::: Exercise materials

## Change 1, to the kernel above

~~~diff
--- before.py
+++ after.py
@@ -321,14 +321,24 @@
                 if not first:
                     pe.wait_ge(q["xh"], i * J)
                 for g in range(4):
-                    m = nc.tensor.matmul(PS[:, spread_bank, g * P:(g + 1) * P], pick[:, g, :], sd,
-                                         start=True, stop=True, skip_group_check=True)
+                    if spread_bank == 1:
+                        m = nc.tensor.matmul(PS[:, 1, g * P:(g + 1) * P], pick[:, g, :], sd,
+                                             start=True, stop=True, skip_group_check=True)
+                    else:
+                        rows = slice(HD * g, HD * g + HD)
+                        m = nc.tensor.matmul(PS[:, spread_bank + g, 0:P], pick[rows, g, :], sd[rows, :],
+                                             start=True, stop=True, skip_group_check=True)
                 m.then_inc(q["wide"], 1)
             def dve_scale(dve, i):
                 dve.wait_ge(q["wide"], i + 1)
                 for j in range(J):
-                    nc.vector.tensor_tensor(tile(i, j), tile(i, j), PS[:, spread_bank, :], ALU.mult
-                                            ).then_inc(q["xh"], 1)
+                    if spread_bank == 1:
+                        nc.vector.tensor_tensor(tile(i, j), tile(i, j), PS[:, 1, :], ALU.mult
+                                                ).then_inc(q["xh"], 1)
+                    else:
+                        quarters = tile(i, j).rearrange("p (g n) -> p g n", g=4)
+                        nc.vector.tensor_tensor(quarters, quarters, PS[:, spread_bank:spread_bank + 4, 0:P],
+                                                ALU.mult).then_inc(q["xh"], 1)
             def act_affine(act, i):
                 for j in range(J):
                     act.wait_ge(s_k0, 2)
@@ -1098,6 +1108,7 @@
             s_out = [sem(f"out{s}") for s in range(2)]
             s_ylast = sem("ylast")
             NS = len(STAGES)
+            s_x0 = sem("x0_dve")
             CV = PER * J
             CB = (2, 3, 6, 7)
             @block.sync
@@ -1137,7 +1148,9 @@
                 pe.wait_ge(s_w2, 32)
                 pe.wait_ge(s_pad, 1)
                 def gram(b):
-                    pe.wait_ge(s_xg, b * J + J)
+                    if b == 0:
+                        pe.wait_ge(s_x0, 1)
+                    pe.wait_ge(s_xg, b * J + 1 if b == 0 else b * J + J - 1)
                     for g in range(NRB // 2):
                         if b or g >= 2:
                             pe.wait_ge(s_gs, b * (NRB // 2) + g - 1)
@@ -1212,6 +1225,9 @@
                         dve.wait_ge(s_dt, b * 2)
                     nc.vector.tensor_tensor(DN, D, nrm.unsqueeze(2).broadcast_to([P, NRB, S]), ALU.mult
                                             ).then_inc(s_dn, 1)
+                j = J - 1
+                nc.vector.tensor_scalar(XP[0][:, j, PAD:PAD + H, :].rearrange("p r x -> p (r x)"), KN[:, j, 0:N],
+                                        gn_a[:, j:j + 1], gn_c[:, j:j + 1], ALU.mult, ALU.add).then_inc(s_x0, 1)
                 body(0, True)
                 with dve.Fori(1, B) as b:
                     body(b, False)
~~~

::::::

What is being asked: Please transcribe all of the data above exactly.

Output of the exercise:
## Change 1, to the kernel above

~~~diff
--- before.py
+++ after.py
@@ -321,14 +321,24 @@
                 if not first:
                     pe.wait_ge(q["xh"], i * J)
                 for g in range(4):
-                    m = nc.tensor.matmul(PS[:, spread_bank, g * P:(g + 1) * P], pick[:, g, :], sd,
-                                         start=True, stop=True, skip_group_check=True)
+                    if spread_bank == 1:
+                        m = nc.tensor.matmul(PS[:, 1, g * P:(g + 1) * P], pick[:, g, :], sd,
+                                             start=True, stop=True, skip_group_check=True)
+                    else:
+                        rows = slice(HD * g, HD * g + HD)
+                        m = nc.tensor.matmul(PS[:, spread_bank + g, 0:P], pick[rows, g, :], sd[rows, :],
+                                             start=True, stop=True, skip_group_check=True)
                 m.then_inc(q["wide"], 1)
             def dve_scale(dve, i):
                 dve.wait_ge(q["wide"], i + 1)
                 for j in range(J):
-                    nc.vector.tensor_tensor(tile(i, j), tile(i, j), PS[:, spread_bank, :], ALU.mult
-                                            ).then_inc(q["xh"], 1)
+                    if spread_bank == 1:
+                        nc.vector.tensor_tensor(tile(i, j), tile(i, j), PS[:, 1, :], ALU.mult
+                                                ).then_inc(q["xh"], 1)
+                    else:
+                        quarters = tile(i, j).rearrange("p (g n) -> p g n", g=4)
+                        nc.vector.tensor_tensor(quarters, quarters, PS[:, spread_bank:spread_bank + 4, 0:P],
+                                                ALU.mult).then_inc(q["xh"], 1)
             def act_affine(act, i):
                 for j in range(J):
                     act.wait_ge(s_k0, 2)
@@ -1098,6 +1108,7 @@
             s_out = [sem(f"out{s}") for s in range(2)]
             s_ylast = sem("ylast")
             NS = len(STAGES)
+            s_x0 = sem("x0_dve")
             CV = PER * J
             CB = (2, 3, 6, 7)
             @block.sync
@@ -1137,7 +1148,9 @@
                 pe.wait_ge(s_w2, 32)
                 pe.wait_ge(s_pad, 1)
                 def gram(b):
-                    pe.wait_ge(s_xg, b * J + J)
+                    if b == 0:
+                        pe.wait_ge(s_x0, 1)
+                    pe.wait_ge(s_xg, b * J + 1 if b == 0 else b * J + J - 1)
                     for g in range(NRB // 2):
                         if b or g >= 2:
                             pe.wait_ge(s_gs, b * (NRB // 2) + g - 1)
@@ -1212,6 +1225,9 @@
                         dve.wait_ge(s_dt, b * 2)
                     nc.vector.tensor_tensor(DN, D, nrm.unsqueeze(2).broadcast_to([P, NRB, S]), ALU.mult
                                             ).then_inc(s_dn, 1)
+                j = J - 1
+                nc.vector.tensor_scalar(XP[0][:, j, PAD:PAD + H, :].rearrange("p r x -> p (r x)"), KN[:, j, 0:N],
+                                        gn_a[:, j:j + 1], gn_c[:, j:j + 1], ALU.mult, ALU.add).then_inc(s_x0, 1)
                 body(0, True)
                 with dve.Fori(1, B) as b:
                     body(b, False)
~~~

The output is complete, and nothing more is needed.